INSTRUCTIONS TO FOLLOW: For the material below, return exactly the lines starting at the one holding "3. Setup PSUM." and ending at the one holding "the values agree.", counting both as part of the range.
Segment Start: THE DATA
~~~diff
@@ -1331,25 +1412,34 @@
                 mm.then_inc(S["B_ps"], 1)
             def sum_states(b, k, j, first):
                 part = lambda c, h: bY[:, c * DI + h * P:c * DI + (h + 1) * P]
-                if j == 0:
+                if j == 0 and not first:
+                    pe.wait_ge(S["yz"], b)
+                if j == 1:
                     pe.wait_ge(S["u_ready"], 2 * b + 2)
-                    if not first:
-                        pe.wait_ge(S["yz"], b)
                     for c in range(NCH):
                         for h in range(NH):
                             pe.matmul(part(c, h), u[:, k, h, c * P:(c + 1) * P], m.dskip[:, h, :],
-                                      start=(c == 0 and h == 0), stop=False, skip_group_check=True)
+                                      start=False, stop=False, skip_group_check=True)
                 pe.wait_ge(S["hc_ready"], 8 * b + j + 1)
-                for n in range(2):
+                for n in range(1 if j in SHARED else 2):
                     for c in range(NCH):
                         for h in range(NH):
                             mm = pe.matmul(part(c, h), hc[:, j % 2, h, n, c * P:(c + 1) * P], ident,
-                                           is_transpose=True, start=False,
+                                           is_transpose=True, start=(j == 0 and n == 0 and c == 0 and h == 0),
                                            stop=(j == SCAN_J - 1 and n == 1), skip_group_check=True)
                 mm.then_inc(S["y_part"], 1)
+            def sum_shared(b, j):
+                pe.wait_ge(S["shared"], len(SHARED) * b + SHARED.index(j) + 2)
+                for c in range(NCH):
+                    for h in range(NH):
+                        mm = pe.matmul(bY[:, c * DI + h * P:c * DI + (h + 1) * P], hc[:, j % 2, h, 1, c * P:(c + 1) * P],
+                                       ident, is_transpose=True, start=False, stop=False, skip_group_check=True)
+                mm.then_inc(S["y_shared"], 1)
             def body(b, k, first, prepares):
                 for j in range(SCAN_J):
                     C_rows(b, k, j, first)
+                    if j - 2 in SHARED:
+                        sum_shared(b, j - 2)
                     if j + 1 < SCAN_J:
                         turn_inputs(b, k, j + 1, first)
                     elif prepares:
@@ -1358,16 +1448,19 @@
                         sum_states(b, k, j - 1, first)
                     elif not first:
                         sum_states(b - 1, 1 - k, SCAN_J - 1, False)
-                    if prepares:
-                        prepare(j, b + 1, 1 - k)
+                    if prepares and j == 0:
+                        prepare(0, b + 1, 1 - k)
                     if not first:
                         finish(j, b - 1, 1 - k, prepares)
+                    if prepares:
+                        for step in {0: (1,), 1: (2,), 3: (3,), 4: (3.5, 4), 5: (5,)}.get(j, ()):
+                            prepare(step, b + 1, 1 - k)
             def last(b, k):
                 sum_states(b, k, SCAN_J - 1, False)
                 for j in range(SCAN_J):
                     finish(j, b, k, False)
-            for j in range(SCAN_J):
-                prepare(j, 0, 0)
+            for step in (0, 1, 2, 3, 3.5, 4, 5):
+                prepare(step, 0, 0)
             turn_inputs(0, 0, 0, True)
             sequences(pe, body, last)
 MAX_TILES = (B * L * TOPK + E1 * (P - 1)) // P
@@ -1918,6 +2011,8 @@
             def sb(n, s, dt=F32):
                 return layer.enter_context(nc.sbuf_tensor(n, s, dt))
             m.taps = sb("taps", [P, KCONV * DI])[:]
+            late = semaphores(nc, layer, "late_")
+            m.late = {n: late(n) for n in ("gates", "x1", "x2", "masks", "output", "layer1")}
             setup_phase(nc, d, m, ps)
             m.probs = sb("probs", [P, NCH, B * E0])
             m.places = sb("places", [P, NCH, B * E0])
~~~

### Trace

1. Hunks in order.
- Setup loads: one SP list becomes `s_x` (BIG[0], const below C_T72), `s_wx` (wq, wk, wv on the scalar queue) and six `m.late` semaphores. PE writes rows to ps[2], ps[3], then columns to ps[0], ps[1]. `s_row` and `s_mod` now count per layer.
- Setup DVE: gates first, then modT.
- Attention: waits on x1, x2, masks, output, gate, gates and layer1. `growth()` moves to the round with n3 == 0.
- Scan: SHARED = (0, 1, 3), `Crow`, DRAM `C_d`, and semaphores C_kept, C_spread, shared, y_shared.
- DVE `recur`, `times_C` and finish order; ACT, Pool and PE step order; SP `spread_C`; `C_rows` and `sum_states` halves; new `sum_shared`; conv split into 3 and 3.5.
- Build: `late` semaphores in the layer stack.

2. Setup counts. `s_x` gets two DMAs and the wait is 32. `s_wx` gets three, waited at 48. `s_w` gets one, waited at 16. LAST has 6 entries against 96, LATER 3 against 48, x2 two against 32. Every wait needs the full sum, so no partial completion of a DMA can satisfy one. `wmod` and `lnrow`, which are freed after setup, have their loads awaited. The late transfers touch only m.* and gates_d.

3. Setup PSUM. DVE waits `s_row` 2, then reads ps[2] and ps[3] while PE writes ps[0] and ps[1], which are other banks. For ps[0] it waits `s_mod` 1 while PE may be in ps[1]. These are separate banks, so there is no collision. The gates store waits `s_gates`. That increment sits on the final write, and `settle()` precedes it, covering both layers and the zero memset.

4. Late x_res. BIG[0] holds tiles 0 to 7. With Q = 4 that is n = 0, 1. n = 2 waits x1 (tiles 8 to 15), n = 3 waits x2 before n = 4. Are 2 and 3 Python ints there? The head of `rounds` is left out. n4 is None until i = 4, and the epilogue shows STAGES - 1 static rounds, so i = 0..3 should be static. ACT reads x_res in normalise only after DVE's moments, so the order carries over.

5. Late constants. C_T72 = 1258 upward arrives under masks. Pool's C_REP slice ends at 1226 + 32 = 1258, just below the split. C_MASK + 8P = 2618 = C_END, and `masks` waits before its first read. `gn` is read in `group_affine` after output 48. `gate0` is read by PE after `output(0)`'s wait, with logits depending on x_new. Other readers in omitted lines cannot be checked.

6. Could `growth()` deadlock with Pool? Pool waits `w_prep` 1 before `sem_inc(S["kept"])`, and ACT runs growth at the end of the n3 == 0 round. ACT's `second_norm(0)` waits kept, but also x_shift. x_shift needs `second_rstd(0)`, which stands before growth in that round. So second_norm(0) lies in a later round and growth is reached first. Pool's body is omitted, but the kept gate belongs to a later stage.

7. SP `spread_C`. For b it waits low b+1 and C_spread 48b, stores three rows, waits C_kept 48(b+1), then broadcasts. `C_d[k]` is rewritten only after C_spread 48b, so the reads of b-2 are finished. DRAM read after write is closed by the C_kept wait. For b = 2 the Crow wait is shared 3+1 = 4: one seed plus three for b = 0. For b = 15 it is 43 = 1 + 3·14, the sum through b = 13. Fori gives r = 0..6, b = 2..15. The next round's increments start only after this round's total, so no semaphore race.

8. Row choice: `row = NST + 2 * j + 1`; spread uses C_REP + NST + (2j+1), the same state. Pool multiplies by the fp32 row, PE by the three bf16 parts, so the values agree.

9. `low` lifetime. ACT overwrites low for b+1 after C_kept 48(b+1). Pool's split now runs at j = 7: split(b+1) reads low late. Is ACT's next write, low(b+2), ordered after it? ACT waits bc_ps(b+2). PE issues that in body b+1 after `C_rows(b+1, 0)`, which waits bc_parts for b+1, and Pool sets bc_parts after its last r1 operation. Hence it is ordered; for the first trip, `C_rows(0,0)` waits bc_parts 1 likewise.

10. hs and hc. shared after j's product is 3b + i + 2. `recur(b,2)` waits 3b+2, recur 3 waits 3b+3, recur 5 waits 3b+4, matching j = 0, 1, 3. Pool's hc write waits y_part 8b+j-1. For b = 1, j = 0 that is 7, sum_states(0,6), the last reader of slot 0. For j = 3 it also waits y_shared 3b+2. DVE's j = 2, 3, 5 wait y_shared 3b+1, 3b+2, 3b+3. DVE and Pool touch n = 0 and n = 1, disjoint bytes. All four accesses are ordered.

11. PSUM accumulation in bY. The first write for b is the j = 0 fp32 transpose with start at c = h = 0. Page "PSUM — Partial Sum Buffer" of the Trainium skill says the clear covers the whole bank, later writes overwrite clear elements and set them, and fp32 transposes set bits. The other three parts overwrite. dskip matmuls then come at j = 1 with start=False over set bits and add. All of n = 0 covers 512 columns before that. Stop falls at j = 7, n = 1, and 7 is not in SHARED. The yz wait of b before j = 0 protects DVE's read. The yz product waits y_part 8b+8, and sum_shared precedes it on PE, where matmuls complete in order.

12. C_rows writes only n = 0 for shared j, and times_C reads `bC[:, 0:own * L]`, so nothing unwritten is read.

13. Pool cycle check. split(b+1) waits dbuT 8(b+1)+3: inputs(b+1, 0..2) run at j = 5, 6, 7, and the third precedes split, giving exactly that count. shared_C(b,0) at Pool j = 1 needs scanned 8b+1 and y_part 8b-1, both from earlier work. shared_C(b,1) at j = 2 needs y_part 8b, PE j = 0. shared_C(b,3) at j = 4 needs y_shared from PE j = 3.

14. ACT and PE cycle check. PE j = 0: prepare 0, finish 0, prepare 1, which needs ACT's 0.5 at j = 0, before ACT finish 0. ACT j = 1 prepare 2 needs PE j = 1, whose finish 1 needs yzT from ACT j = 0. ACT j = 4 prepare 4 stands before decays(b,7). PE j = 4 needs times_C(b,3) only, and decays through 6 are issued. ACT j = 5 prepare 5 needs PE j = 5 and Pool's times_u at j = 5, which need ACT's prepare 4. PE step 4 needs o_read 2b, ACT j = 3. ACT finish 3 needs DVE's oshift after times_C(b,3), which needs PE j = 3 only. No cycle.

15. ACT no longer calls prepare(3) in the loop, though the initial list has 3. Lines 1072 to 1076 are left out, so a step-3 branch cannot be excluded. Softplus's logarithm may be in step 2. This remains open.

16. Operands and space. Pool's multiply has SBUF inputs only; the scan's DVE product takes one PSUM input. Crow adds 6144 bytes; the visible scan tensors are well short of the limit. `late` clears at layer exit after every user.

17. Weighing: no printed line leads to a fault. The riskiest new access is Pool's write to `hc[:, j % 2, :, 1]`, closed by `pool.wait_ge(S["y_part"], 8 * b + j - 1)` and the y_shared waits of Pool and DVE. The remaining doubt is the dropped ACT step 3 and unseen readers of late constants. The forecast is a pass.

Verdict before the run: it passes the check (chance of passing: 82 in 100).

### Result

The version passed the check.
Segment End: THE DATA
ANSWER SPACE:
3. Setup PSUM. DVE waits `s_row` 2, then reads ps[2] and ps[3] while PE writes ps[0] and ps[1], which are other banks. For ps[0] it waits `s_mod` 1 while PE may be in ps[1]. These are separate banks, so there is no collision. The gates store waits `s_gates`. That increment sits on the final write, and `settle()` precedes it, covering both layers and the zero memset.

4. Late x_res. BIG[0] holds tiles 0 to 7. With Q = 4 that is n = 0, 1. n = 2 waits x1 (tiles 8 to 15), n = 3 waits x2 before n = 4. Are 2 and 3 Python ints there? The head of `rounds` is left out. n4 is None until i = 4, and the epilogue shows STAGES - 1 static rounds, so i = 0..3 should be static. ACT reads x_res in normalise only after DVE's moments, so the order carries over.

5. Late constants. C_T72 = 1258 upward arrives under masks. Pool's C_REP slice ends at 1226 + 32 = 1258, just below the split. C_MASK + 8P = 2618 = C_END, and `masks` waits before its first read. `gn` is read in `group_affine` after output 48. `gate0` is read by PE after `output(0)`'s wait, with logits depending on x_new. Other readers in omitted lines cannot be checked.

6. Could `growth()` deadlock with Pool? Pool waits `w_prep` 1 before `sem_inc(S["kept"])`, and ACT runs growth at the end of the n3 == 0 round. ACT's `second_norm(0)` waits kept, but also x_shift. x_shift needs `second_rstd(0)`, which stands before growth in that round. So second_norm(0) lies in a later round and growth is reached first. Pool's body is omitted, but the kept gate belongs to a later stage.

7. SP `spread_C`. For b it waits low b+1 and C_spread 48b, stores three rows, waits C_kept 48(b+1), then broadcasts. `C_d[k]` is rewritten only after C_spread 48b, so the reads of b-2 are finished. DRAM read after write is closed by the C_kept wait. For b = 2 the Crow wait is shared 3+1 = 4: one seed plus three for b = 0. For b = 15 it is 43 = 1 + 3·14, the sum through b = 13. Fori gives r = 0..6, b = 2..15. The next round's increments start only after this round's total, so no semaphore race.

8. Row choice: `row = NST + 2 * j + 1`; spread uses C_REP + NST + (2j+1), the same state. Pool multiplies by the fp32 row, PE by the three bf16 parts, so the values agree.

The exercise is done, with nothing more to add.